[DATA]

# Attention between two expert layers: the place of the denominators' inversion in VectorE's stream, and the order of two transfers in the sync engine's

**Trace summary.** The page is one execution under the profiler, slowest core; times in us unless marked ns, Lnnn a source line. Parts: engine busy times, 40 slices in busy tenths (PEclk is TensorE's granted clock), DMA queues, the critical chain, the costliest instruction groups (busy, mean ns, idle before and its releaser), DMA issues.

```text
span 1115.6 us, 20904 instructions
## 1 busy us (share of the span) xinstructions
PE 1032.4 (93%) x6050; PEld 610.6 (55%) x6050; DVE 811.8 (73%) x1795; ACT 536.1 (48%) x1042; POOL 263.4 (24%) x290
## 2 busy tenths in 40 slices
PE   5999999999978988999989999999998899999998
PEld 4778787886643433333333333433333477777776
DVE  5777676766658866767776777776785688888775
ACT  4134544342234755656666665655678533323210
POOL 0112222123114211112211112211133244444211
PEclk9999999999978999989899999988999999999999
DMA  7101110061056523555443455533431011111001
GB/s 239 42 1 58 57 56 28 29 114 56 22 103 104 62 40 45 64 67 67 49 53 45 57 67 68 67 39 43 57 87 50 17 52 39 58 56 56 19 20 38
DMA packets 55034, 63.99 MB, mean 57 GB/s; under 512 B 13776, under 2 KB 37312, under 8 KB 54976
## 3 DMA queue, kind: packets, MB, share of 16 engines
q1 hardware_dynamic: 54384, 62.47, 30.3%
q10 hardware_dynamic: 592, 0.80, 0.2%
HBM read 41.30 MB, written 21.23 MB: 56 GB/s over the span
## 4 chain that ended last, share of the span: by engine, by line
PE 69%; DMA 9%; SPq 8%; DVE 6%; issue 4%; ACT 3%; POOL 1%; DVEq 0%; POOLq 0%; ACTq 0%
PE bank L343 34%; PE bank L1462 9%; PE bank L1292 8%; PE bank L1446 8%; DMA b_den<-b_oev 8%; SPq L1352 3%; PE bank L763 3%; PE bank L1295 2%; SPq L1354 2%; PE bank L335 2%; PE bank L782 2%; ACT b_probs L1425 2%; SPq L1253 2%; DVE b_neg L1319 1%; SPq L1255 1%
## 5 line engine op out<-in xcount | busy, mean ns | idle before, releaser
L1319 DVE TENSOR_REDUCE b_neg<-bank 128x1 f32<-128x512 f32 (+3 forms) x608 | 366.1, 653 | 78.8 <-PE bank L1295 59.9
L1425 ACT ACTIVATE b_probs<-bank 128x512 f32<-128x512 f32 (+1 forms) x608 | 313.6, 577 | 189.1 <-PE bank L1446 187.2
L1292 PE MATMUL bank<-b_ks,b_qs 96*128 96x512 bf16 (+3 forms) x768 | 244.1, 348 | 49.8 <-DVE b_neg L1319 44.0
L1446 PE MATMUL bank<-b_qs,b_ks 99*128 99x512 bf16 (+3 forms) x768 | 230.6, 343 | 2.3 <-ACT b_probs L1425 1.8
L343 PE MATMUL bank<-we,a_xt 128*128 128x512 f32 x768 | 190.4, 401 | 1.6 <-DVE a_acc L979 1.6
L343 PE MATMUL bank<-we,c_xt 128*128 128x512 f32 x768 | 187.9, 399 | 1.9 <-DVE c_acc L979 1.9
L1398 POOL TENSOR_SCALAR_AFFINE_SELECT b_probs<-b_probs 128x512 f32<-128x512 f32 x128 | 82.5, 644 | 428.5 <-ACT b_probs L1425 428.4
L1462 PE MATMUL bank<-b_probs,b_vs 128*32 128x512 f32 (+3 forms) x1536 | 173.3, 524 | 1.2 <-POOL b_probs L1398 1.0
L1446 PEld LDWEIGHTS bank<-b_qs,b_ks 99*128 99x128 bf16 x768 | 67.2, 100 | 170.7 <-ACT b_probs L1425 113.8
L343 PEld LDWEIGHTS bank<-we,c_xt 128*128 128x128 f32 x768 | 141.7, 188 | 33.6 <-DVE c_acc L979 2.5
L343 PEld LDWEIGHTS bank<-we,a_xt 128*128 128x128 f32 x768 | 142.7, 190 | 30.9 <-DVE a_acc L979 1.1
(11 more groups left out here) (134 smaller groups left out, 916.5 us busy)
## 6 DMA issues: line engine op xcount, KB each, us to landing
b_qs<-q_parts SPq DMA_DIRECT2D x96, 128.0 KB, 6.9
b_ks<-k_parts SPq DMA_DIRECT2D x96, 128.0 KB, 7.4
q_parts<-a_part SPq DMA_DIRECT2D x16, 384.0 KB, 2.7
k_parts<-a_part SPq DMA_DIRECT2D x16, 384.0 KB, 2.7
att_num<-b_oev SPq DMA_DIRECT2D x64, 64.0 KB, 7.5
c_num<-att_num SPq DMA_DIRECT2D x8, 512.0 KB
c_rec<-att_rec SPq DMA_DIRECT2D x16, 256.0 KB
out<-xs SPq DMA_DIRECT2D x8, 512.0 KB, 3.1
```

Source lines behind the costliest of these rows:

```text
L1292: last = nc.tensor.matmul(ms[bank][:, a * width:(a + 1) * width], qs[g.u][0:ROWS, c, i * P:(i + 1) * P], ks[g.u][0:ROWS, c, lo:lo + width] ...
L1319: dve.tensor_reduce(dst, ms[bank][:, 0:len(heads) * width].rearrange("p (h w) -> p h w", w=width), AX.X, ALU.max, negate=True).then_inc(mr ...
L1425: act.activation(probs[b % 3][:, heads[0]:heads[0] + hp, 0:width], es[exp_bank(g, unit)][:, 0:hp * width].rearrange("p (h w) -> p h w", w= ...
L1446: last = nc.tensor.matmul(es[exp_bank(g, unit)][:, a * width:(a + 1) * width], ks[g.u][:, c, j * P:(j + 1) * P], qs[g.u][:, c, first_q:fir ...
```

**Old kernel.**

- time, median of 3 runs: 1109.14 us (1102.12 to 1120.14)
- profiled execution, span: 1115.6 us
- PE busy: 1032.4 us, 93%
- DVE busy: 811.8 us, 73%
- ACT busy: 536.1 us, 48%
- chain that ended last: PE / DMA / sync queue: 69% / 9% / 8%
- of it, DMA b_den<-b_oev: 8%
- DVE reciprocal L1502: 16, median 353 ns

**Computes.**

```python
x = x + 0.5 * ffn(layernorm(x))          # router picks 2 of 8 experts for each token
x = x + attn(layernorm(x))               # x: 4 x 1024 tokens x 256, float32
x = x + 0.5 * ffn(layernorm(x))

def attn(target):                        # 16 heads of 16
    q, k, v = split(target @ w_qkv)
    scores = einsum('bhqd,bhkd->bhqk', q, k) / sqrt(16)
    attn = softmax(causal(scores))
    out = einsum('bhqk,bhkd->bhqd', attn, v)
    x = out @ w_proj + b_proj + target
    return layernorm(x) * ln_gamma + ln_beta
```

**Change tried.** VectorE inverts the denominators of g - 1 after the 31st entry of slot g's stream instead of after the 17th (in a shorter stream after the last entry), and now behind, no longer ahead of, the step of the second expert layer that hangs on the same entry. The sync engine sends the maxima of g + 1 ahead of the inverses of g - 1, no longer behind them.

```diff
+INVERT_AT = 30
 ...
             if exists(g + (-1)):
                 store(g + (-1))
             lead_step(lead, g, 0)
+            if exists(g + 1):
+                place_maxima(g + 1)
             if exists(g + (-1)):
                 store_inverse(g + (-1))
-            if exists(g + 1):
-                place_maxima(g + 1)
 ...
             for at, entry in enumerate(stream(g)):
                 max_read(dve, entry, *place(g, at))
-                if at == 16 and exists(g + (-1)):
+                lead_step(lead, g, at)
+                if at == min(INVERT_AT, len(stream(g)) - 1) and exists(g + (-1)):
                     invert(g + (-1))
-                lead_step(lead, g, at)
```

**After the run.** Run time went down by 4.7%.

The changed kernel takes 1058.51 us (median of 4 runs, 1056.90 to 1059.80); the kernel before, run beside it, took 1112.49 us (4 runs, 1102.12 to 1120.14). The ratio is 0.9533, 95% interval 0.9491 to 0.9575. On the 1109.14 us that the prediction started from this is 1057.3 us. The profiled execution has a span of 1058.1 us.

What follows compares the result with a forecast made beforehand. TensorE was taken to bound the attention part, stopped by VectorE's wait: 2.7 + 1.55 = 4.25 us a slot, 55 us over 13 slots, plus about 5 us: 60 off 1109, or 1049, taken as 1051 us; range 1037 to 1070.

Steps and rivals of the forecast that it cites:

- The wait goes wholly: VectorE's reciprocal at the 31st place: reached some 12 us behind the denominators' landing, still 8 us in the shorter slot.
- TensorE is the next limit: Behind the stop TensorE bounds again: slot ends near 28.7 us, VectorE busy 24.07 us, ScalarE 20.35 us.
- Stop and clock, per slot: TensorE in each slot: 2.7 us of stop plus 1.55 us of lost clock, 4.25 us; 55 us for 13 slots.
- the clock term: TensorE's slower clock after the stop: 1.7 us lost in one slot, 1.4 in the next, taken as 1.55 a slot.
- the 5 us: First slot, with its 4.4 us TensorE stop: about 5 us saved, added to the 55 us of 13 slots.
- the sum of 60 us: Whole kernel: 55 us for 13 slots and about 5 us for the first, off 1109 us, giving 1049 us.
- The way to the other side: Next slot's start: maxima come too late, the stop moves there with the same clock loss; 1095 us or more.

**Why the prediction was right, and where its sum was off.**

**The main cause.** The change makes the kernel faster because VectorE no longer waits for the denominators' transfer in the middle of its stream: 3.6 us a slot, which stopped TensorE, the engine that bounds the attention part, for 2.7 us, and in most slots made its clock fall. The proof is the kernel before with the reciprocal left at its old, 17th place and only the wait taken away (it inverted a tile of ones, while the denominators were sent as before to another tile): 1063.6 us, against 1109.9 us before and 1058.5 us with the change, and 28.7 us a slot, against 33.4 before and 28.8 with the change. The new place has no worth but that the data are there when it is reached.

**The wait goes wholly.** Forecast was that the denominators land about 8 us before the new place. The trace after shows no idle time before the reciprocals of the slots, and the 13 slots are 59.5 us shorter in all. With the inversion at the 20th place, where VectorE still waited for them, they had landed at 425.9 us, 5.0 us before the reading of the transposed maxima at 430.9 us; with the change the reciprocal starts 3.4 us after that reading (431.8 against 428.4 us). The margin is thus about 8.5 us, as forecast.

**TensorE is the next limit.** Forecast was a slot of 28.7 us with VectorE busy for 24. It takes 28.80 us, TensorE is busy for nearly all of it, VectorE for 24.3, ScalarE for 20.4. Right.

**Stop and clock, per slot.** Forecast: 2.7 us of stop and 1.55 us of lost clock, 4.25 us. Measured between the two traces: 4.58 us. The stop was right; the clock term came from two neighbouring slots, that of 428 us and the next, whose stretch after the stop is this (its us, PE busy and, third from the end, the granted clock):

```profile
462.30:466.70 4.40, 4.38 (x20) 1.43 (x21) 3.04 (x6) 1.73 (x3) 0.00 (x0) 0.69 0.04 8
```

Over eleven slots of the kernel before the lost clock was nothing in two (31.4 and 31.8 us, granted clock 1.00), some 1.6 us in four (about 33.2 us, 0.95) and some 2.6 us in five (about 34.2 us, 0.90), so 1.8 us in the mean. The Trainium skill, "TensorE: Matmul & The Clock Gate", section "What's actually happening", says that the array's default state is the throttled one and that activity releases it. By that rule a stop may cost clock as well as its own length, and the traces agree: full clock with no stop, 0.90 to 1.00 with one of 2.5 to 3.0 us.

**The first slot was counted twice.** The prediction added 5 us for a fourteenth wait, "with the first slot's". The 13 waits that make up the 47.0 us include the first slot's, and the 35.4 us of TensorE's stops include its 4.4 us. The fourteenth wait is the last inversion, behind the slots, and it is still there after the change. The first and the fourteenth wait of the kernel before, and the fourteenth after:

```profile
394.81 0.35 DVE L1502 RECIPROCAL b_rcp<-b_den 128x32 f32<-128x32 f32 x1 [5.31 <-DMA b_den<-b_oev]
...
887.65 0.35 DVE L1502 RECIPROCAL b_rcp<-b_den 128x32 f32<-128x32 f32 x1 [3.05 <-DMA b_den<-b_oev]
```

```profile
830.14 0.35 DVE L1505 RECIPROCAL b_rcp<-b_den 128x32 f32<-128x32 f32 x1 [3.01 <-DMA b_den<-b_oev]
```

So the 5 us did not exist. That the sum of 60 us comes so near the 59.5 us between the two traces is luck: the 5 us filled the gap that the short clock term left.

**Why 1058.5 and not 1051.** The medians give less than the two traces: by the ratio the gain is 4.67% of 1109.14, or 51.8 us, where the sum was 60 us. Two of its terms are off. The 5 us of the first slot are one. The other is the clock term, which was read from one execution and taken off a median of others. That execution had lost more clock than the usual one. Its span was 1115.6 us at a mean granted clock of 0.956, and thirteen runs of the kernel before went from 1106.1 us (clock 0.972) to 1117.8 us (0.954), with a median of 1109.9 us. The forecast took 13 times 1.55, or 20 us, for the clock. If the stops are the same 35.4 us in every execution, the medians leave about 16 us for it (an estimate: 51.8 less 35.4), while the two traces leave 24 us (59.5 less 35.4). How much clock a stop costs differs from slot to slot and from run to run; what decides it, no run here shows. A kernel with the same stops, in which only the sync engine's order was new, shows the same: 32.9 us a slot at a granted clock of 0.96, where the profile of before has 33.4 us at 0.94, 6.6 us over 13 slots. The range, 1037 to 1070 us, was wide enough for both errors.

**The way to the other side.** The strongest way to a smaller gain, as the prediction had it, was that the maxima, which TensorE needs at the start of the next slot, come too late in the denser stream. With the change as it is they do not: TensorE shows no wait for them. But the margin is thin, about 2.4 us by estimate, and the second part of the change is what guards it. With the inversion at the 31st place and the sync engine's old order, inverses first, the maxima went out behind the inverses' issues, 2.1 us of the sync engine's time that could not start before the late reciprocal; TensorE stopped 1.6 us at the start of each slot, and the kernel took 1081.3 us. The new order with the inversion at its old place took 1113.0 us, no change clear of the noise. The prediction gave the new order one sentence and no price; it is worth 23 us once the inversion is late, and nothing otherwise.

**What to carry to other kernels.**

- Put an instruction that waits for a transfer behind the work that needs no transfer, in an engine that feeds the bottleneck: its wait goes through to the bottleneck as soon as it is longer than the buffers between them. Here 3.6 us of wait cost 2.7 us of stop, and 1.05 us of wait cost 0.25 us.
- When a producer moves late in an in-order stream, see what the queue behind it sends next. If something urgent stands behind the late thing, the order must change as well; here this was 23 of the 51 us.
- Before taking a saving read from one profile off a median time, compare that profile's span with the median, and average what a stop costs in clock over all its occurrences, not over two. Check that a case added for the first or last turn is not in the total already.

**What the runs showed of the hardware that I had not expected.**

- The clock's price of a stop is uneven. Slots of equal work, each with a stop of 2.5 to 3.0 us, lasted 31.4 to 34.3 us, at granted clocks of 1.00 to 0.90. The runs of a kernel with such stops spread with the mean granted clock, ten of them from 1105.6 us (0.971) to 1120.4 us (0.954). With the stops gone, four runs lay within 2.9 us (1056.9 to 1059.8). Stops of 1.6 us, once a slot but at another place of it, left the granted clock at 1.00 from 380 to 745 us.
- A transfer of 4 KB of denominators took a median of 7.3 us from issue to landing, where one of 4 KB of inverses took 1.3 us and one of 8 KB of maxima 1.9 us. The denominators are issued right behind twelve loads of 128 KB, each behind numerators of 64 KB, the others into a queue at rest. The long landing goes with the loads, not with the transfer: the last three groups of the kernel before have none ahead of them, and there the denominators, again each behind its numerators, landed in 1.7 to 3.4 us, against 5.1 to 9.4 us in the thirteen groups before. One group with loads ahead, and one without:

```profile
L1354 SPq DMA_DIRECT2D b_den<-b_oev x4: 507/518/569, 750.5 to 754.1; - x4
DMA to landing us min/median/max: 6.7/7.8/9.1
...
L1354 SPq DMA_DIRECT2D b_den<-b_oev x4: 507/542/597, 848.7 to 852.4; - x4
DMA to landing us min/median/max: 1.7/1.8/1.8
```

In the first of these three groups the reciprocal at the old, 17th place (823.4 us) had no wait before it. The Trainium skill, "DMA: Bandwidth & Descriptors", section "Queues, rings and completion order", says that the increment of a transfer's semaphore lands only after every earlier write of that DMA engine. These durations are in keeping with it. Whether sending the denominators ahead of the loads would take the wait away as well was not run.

[TASK]
Going down the listing above, begin printing at the line with "- the clock term: TensorE's" and finish with the line with "for 20.4. Right.", exactly as they appear.

[ANSWER BELOW]
- the clock term: TensorE's slower clock after the stop: 1.7 us lost in one slot, 1.4 in the next, taken as 1.55 a slot.
- the 5 us: First slot, with its 4.4 us TensorE stop: about 5 us saved, added to the 55 us of 13 slots.
- the sum of 60 us: Whole kernel: 55 us for 13 slots and about 5 us for the first, off 1109 us, giving 1049 us.
- The way to the other side: Next slot's start: maxima come too late, the stop moves there with the same clock loss; 1095 us or more.

**Why the prediction was right, and where its sum was off.**

**The main cause.** The change makes the kernel faster because VectorE no longer waits for the denominators' transfer in the middle of its stream: 3.6 us a slot, which stopped TensorE, the engine that bounds the attention part, for 2.7 us, and in most slots made its clock fall. The proof is the kernel before with the reciprocal left at its old, 17th place and only the wait taken away (it inverted a tile of ones, while the denominators were sent as before to another tile): 1063.6 us, against 1109.9 us before and 1058.5 us with the change, and 28.7 us a slot, against 33.4 before and 28.8 with the change. The new place has no worth but that the data are there when it is reached.

**The wait goes wholly.** Forecast was that the denominators land about 8 us before the new place. The trace after shows no idle time before the reciprocals of the slots, and the 13 slots are 59.5 us shorter in all. With the inversion at the 20th place, where VectorE still waited for them, they had landed at 425.9 us, 5.0 us before the reading of the transposed maxima at 430.9 us; with the change the reciprocal starts 3.4 us after that reading (431.8 against 428.4 us). The margin is thus about 8.5 us, as forecast.

**TensorE is the next limit.** Forecast was a slot of 28.7 us with VectorE busy for 24. It takes 28.80 us, TensorE is busy for nearly all of it, VectorE for 24.3, ScalarE for 20.4. Right.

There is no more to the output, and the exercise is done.